「ちょっと遅くなっちゃいましたね、もう真っ暗」

ビル街の外れにある小さな公園のそばを歩きながら、ナマエちゃんが呟く。
観覧車が一周し、ぼくたちが地上に足をつけた頃には日が沈み切っていて、背の高い街灯が通りを照らしていた。
もう、夜が来ていた。朝日を迎え入れるために用意される、真っ暗闇の時間。街のあちこちではネオンも光り出し、通りをゆく車のヘッドライトも目に刺さるような光を放っている。それらが、夜をいっそう際立たせていく。押し寄せるようにやってくる明日を予感させ、不安を煽るような、夜。

「ねえ、ナマエちゃん」

縋るような声が、ぼくの口から溢れ出る。

「ぼくの家くる?」
「え」

急に立ち止まったぼくをわずかに振り返って、ナマエちゃんはその場で立ち尽くした。
こんなこと言っちゃだめだ、というブレーキが効く前に、口先だけが空回りしていた。
夜が怖い。一人になりたくない。夜も一人も受け入れたくない。
感情だけが先走って、そのくせ外面だけは平静を装っていられるのは、多分日頃の仕事のせいだと思う。何があっても、お客さんの前では慌てず騒がず、落ち着いて。それがいま機能しているのは、正しいことではないのかもしれないけれど。

「いき、ま……」

ナマエちゃんの顔が伏せられて、表情が見えにくい。だけど、苦し紛れに発せられた言葉尻には明らかな動揺が滲んでいる。
傷つけた、と思った。今日一日、ずっとナマエちゃんの善意に寄りかかってばかりだったくせに、今になってその善意に背くようなことを言った。きっとナマエちゃんは、ぼくの傷を解って、理解した上で優しかった。そんな女の子を困らせながら、ぼくはこの後どうなりたいのか、分からなかった。

「い、いけま、せん……」
「うん」

ナマエちゃんの、絞り出すように苦しげな声は、徐々に萎んでいった。頷くぼくの顔も見ずに、ナマエちゃんはただ俯いていた。目元に前髪の影が落ちるせいで、表情が余計に暗く見える。青ざめてさえ見える。
「行かない」と、言ってくれて良かった。ようやく、彼女の手を離してあげられる。もういいよ、大丈夫、ごめんね、と伝えた後に、さようならを言って、またこれまで通りの生活に戻る。これまで通りの関係に戻る。それで良いんだと思う。
聡い子だなあ、と思った。優しいけれど、境界線を越えないためのものさしを持っている。優しさと甘さの違いを分かって、そこを履き違えない。

「今日は」

ごめん、と言いかけて、けれどぼくの言葉を遮るように、ナマエちゃんは「あの!」と大きな声をあげた。

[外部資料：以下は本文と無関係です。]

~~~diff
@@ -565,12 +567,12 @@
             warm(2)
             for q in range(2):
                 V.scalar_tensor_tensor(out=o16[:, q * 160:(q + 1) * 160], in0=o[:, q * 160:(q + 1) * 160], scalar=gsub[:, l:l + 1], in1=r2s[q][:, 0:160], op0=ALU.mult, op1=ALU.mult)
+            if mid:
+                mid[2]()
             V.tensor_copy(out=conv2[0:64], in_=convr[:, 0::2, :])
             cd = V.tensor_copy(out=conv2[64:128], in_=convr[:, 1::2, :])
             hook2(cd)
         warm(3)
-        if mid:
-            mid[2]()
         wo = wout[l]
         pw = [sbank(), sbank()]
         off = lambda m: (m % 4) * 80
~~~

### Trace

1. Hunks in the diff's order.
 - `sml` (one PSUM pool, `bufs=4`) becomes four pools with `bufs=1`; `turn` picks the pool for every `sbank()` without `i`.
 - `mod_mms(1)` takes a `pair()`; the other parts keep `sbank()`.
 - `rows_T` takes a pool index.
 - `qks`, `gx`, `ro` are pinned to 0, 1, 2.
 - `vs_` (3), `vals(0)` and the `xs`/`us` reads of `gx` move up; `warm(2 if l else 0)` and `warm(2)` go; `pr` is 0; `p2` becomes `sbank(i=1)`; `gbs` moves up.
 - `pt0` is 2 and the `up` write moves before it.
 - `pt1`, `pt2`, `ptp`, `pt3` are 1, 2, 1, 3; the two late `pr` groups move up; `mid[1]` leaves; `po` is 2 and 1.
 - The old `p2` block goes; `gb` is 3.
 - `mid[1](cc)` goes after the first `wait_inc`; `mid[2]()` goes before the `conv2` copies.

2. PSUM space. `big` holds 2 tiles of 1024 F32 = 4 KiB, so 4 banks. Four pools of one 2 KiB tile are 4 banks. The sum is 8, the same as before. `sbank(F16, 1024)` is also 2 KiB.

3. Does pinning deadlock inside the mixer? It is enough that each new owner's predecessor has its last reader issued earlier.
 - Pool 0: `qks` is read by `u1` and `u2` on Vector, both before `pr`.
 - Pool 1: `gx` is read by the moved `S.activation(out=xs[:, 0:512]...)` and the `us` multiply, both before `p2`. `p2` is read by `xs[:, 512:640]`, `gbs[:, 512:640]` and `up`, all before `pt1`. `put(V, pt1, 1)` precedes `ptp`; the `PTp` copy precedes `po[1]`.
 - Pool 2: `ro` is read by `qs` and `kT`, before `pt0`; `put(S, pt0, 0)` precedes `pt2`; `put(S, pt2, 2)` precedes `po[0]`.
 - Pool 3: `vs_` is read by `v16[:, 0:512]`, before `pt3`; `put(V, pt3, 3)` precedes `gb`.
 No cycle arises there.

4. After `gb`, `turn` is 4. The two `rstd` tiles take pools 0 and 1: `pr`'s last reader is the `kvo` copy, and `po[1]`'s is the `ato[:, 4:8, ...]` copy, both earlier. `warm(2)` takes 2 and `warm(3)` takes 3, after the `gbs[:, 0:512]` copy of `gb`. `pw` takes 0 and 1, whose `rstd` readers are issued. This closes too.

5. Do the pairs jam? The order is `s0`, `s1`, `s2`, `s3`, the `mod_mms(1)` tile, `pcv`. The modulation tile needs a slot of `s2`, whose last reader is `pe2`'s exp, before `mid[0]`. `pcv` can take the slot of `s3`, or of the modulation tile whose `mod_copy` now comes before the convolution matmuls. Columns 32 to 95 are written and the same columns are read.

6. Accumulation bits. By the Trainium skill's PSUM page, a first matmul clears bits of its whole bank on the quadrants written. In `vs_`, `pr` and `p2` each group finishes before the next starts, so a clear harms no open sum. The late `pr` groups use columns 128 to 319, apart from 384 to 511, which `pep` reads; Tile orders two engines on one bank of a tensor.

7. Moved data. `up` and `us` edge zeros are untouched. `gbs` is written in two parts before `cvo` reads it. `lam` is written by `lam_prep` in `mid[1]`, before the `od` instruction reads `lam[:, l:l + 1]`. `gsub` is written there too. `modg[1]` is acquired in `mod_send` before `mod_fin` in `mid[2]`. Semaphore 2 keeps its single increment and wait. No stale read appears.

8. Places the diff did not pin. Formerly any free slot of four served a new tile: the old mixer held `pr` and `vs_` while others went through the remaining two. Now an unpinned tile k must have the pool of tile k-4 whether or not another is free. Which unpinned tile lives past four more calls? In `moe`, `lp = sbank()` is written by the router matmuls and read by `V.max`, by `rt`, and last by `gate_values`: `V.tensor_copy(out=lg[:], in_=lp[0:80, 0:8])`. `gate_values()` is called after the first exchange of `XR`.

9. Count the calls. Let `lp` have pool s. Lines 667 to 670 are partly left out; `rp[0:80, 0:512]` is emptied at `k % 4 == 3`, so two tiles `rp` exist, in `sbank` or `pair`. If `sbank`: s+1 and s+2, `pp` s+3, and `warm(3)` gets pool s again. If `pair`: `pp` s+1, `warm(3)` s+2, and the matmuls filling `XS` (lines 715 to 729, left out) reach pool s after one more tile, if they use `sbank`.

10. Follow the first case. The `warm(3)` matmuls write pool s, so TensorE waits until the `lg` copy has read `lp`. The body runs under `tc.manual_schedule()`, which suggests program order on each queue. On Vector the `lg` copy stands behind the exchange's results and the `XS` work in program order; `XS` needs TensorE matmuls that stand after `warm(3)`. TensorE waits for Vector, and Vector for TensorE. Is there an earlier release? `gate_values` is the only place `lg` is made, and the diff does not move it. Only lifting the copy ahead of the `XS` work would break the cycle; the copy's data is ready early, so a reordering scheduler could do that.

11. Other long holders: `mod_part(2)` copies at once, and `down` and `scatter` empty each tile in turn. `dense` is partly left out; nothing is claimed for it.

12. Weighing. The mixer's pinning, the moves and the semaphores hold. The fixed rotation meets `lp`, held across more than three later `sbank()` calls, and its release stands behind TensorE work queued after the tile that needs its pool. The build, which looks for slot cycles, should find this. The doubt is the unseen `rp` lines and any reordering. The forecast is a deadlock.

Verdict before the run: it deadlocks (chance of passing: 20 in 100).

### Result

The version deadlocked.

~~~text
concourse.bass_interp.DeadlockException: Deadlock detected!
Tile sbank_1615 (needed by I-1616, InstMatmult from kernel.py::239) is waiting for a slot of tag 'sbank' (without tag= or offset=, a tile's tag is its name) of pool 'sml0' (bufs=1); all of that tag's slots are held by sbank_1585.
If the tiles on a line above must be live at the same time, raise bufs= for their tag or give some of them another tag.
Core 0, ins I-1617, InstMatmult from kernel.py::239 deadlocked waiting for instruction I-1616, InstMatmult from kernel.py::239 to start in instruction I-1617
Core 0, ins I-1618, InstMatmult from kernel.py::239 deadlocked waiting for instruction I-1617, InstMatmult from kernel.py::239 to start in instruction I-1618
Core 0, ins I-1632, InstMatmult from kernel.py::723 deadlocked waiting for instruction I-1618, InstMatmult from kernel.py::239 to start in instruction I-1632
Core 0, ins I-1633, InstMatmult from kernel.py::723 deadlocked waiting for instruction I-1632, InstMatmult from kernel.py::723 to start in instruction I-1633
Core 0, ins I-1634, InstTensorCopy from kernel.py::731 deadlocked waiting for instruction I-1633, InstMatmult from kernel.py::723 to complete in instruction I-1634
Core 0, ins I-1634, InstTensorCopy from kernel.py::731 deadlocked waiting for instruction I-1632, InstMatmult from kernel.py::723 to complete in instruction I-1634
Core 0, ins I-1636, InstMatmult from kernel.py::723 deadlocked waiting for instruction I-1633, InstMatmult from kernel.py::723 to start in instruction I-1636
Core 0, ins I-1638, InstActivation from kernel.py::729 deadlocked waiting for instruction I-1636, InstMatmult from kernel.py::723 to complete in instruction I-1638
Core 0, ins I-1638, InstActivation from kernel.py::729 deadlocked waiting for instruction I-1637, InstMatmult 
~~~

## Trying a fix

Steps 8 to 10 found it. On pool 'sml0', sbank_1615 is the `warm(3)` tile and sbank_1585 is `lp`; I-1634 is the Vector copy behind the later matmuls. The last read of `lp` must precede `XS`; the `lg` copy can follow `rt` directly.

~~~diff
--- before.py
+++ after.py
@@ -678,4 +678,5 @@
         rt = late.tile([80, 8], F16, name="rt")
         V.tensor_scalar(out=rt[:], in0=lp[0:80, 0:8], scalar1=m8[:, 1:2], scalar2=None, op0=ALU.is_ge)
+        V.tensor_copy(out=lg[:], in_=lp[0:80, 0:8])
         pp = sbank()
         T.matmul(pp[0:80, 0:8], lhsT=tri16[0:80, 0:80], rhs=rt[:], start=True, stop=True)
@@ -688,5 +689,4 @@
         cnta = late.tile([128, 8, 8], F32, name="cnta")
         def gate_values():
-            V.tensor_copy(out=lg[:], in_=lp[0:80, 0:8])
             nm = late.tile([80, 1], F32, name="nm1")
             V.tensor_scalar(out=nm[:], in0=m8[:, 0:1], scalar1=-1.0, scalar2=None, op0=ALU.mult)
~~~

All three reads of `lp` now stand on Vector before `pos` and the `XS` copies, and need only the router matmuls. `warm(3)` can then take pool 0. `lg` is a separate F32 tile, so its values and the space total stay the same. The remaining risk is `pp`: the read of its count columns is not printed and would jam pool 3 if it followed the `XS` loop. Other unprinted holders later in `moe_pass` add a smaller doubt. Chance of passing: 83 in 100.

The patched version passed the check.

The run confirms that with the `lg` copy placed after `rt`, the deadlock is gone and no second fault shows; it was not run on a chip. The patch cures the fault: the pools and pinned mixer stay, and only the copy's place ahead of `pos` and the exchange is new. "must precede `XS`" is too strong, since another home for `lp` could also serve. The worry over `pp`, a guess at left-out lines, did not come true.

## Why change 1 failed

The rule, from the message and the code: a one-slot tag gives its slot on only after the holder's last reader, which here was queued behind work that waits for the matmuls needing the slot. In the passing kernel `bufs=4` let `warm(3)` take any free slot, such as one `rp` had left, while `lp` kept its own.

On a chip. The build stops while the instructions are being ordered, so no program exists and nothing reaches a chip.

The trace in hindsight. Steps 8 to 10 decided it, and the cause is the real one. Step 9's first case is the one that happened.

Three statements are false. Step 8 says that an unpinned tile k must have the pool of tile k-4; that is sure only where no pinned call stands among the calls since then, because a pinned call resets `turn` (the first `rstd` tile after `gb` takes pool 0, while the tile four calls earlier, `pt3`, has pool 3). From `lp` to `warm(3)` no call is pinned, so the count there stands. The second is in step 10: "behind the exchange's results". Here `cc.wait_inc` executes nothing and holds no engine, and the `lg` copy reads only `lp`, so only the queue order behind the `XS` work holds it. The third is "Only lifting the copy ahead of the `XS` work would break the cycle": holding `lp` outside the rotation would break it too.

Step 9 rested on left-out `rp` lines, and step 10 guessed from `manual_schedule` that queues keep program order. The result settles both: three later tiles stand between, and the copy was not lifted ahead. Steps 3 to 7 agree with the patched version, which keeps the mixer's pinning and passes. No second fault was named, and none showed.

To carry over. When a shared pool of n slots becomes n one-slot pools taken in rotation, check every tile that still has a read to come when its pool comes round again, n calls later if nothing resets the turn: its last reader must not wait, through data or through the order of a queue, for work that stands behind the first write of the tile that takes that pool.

「クダリさん、ちょっと、ちょっとそこで待っててください」

手をわたわたと動かしながらそう言うなり、ナマエちゃんは即座に身を翻し、風のように走り去ってしまった。

「え、ええ……?」

取り残されちゃった。

寄る辺なく、迷子のように立ち尽くしながら、ぼくはポカンと口を開けることしかできなかった。
待ってて、と言われても、どうしたらいいのか。ちょっとだけオロオロしながら、そばにある小さな公園のベンチに目を留め、フワフワした足取りで近づく。レンガでできた花壇の脇を通り抜け、ベンチに静かに腰を落ち着かせてみると、少しだけ不安が和らいだような気がした。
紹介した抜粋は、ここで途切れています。